Verletzter Geheimdienstchef gestorben
Die schweren Gefechte halten seit dem vergangenen Wochenende an. Sie wurden angeheizt durch einen schweren Anschlag auf den innersten Machtzirkel von Präsident Baschar al-Assad, bei dem am Donnerstag mehrere hochrangige Regierungsvertreter getötet worden waren.
Unter Opfern des Anschlags waren der Verteidigungsminister, ein Schwager Assads und – wie am Freitag bekannt wurde – auch der Geheimdienstchef des Landes. Hischam Bechtjar sei seinen Verletzungen im Spital erlegen, berichtete das Staatsfernsehen. Der Anschlag vom Mittwoch wird als schwerer Schlag für Präsident Assad gewertet.
Wo ist Präsident Assad?
Syriens Präsident Baschar al-Assad ist kein Mann, der den grossen Auftritt sucht. Doch derzeit glänzt er besonders auffällig durch Abwesenheit. Wo steckt der umstrittene Machthaber? Lesen Sie hier mehr dazu.

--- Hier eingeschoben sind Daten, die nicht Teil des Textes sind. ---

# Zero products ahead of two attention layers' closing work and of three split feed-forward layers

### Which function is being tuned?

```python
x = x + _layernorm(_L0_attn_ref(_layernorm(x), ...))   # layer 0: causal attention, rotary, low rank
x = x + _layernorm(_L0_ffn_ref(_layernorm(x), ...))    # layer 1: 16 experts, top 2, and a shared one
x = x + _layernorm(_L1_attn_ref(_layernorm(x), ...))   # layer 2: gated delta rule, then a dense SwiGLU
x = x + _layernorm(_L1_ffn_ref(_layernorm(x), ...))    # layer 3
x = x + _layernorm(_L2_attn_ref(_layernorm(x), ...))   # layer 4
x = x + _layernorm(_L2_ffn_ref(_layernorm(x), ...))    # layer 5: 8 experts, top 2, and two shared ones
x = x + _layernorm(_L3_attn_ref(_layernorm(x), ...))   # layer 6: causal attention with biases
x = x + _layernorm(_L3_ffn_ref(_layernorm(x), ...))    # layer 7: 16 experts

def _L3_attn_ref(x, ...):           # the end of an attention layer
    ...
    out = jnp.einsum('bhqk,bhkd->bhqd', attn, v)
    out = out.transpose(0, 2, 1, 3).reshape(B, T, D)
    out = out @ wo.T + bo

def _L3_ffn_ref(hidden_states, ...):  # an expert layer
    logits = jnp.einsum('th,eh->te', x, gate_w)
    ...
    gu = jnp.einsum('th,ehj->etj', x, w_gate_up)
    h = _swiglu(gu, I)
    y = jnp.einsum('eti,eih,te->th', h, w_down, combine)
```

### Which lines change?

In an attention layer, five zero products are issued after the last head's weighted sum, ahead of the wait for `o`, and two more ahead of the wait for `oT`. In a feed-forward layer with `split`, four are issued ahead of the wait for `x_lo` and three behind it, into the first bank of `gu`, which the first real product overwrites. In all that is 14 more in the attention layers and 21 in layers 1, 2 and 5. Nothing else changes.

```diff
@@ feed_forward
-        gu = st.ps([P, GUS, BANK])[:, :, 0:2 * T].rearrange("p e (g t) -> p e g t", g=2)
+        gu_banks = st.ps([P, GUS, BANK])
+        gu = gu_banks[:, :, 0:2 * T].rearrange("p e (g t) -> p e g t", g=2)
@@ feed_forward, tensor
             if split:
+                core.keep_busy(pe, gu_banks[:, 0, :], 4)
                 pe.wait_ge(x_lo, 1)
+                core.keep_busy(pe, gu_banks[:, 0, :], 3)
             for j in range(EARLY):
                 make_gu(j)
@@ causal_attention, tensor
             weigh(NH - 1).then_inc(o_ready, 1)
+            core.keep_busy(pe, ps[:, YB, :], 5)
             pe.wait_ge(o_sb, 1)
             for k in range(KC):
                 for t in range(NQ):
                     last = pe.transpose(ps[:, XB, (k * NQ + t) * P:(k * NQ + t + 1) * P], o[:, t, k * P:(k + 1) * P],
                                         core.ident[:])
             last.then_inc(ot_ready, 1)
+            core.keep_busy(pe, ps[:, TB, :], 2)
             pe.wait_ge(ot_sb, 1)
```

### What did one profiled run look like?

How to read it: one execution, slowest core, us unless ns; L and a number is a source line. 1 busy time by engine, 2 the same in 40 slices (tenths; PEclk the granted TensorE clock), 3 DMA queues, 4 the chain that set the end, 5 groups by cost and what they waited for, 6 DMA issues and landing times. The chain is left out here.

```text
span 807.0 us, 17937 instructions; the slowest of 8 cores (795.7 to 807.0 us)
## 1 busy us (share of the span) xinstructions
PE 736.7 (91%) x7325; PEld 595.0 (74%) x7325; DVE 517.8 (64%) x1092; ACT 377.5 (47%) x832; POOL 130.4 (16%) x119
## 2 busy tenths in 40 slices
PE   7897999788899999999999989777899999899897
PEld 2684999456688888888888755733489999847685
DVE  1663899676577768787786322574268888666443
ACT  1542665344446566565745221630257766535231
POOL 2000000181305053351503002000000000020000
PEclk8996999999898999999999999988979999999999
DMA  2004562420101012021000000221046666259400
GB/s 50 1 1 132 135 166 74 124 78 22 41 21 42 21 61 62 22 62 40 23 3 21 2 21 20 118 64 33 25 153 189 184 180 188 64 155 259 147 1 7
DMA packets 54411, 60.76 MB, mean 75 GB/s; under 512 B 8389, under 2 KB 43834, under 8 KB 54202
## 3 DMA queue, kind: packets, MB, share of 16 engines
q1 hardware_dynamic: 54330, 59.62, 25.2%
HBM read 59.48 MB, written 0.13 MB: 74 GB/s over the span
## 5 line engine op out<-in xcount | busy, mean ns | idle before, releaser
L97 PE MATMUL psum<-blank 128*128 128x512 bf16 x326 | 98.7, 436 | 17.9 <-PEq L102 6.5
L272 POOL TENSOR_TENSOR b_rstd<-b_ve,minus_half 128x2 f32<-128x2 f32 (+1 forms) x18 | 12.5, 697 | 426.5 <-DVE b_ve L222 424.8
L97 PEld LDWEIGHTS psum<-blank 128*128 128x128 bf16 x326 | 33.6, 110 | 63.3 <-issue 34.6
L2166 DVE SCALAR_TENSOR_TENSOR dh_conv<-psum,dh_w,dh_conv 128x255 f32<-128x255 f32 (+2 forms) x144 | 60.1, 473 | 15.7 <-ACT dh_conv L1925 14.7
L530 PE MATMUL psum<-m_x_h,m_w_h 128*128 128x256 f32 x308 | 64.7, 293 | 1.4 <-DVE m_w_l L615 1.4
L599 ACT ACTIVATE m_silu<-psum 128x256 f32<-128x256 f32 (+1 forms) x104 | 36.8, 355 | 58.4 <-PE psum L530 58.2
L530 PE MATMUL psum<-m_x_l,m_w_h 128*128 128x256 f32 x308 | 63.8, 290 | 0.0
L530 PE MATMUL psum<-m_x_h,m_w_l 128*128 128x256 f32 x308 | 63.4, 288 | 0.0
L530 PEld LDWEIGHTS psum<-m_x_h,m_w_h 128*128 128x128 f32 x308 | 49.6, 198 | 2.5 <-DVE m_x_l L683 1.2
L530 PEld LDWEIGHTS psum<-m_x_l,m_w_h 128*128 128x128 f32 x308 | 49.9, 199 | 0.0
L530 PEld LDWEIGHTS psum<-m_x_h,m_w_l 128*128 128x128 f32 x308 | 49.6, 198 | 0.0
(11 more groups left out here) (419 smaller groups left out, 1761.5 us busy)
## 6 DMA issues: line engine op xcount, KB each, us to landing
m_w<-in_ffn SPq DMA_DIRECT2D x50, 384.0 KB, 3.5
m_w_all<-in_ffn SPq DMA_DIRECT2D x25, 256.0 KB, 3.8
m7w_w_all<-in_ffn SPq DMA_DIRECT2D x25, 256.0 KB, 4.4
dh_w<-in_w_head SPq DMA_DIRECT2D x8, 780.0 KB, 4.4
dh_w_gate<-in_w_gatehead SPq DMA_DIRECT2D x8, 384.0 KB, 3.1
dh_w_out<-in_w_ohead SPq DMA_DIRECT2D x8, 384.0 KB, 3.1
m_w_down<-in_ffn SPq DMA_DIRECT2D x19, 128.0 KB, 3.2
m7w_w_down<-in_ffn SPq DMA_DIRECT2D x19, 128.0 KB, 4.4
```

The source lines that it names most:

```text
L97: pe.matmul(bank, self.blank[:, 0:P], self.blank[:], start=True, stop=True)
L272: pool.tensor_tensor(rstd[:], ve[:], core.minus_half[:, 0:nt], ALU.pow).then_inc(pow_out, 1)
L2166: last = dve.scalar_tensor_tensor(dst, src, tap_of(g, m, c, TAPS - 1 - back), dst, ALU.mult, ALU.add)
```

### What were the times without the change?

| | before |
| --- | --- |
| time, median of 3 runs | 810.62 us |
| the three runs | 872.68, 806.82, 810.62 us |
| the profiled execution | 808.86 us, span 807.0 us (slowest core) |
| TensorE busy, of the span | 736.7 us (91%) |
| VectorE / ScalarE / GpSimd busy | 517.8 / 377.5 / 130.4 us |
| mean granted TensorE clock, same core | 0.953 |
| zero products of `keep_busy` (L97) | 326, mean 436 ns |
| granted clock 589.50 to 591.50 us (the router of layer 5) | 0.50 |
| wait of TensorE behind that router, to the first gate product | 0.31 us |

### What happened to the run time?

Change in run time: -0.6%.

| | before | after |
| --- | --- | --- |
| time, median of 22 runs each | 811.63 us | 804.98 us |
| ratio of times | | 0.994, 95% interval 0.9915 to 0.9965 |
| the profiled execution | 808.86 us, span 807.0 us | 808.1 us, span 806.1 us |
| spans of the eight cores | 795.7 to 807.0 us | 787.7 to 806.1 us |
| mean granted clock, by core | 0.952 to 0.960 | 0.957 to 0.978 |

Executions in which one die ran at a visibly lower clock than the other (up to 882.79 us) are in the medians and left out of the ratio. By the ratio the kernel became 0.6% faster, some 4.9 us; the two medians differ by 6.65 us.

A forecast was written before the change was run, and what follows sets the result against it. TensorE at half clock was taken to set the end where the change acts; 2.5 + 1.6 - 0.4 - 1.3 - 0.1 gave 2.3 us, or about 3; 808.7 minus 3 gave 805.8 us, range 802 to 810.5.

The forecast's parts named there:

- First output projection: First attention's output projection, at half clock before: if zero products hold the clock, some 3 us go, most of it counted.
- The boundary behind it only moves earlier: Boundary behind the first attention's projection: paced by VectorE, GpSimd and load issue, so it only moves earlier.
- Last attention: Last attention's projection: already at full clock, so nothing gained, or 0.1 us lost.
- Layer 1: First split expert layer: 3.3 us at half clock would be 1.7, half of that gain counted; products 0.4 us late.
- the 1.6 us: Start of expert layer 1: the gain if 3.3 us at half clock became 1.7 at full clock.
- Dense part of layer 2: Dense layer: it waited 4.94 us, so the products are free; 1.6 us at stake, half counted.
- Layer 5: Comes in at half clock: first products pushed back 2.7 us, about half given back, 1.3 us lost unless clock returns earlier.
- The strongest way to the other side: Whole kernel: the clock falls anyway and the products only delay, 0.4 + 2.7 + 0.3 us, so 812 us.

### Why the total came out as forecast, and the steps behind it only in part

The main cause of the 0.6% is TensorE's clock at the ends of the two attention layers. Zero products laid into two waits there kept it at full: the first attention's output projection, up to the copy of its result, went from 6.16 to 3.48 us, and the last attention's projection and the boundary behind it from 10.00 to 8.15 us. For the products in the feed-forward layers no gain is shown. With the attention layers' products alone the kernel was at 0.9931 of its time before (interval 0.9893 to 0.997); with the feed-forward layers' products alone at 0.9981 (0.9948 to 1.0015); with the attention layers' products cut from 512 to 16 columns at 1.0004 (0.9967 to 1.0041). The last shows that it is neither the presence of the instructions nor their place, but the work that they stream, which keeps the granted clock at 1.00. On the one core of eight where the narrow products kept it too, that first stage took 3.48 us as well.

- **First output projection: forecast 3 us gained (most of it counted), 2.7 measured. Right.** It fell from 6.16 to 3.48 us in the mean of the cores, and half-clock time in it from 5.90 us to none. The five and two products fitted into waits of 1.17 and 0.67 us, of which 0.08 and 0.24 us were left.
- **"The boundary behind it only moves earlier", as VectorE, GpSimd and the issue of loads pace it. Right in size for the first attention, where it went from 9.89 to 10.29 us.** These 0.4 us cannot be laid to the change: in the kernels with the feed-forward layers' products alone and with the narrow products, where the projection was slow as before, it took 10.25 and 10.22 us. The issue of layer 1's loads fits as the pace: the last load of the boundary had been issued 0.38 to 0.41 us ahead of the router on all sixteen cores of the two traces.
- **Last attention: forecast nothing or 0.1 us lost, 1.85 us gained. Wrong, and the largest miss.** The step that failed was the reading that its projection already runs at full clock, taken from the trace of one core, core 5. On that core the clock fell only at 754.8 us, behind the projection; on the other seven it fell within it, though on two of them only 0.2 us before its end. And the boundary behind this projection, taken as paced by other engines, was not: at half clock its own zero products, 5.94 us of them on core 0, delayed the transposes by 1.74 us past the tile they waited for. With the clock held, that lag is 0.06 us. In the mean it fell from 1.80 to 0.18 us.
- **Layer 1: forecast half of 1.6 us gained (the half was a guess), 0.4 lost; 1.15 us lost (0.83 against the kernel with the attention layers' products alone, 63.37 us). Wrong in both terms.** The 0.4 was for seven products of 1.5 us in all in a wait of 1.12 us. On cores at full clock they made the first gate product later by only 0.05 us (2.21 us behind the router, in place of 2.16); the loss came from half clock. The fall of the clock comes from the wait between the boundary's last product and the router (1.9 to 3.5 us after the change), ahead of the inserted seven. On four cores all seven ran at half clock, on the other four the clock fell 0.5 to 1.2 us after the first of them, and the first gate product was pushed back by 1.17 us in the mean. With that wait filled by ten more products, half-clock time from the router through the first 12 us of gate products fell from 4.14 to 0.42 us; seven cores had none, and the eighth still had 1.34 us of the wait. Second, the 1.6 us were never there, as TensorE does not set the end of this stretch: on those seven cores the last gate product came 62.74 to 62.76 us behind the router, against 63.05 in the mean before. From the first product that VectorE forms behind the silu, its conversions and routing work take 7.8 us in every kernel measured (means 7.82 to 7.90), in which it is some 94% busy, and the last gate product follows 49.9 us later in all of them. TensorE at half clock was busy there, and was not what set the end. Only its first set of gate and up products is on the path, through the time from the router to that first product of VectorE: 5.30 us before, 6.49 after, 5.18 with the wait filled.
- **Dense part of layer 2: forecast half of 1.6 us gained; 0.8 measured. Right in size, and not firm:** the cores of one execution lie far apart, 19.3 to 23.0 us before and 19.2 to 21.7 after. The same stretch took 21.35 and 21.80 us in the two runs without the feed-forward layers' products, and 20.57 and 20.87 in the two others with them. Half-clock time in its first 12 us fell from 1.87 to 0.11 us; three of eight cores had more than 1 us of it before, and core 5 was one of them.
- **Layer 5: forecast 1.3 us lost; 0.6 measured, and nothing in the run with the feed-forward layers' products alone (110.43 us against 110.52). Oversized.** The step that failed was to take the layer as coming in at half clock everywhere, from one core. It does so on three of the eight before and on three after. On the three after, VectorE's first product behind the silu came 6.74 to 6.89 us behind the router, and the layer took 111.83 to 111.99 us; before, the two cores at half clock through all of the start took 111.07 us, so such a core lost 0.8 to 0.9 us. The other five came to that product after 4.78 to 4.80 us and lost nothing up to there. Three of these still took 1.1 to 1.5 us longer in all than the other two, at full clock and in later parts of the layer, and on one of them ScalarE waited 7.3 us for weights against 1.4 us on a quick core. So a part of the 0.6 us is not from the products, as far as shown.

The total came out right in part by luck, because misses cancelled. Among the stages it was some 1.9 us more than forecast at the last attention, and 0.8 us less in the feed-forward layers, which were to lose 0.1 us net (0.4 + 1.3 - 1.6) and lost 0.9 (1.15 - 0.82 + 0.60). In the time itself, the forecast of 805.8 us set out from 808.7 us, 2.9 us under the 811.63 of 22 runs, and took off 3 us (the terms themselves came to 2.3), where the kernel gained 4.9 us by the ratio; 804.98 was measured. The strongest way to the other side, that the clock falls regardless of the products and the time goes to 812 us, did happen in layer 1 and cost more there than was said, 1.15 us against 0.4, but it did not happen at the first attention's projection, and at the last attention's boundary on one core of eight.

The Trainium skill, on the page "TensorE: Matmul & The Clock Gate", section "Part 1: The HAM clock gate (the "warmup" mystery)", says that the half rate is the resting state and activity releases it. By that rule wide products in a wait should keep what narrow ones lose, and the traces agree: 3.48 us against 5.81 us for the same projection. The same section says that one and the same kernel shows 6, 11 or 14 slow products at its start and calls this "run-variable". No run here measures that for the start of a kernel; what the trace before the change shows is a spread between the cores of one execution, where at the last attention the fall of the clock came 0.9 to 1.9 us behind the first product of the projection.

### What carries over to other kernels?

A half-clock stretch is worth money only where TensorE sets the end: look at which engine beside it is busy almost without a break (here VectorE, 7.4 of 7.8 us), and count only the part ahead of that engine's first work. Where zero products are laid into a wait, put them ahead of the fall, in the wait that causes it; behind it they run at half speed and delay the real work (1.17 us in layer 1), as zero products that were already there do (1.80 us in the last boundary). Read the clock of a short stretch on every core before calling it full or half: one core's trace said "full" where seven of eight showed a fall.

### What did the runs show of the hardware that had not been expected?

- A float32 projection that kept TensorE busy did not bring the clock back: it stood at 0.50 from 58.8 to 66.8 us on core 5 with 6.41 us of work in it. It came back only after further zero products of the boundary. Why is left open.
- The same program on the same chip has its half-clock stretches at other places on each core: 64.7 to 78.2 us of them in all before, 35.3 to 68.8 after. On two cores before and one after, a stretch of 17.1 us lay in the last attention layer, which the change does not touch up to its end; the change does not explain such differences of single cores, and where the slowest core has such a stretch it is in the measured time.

Streit um Verlängerung des Beobachtermandats
Im UNO-Sicherheitsrat zeichnet sich unterdessen weiterhin keine Einigung in der Syrien-Frage ab. Nachdem eine Syrien-Resolution im Rat erneut gescheitert ist, wird dort nun über die Fortsetzung der umstrittenen Beobachtermission gestritten. Das Mandat der Beobachter vom April läuft heute ab.
Die rund 300 Beobachter sollten eigentlich eine Waffenruhe zwischen Regierungstruppen und bewaffneter Opposition überwachen. Die syrische Opposition kritisiert die Mission, weil Gewalt und Blutvergiessen nicht zurückgegangen sind, sondern zugenommen haben. Ausserdem war die Bewegungsfreiheit der Beobachter stark eingeschränkt. Sie klagten über Behinderungen durch den Sicherheitsapparat. Oftmals war die Situation aber auch schlicht zu gefährlich, um unbewaffnet in ein Kampfgebiet zu fahren.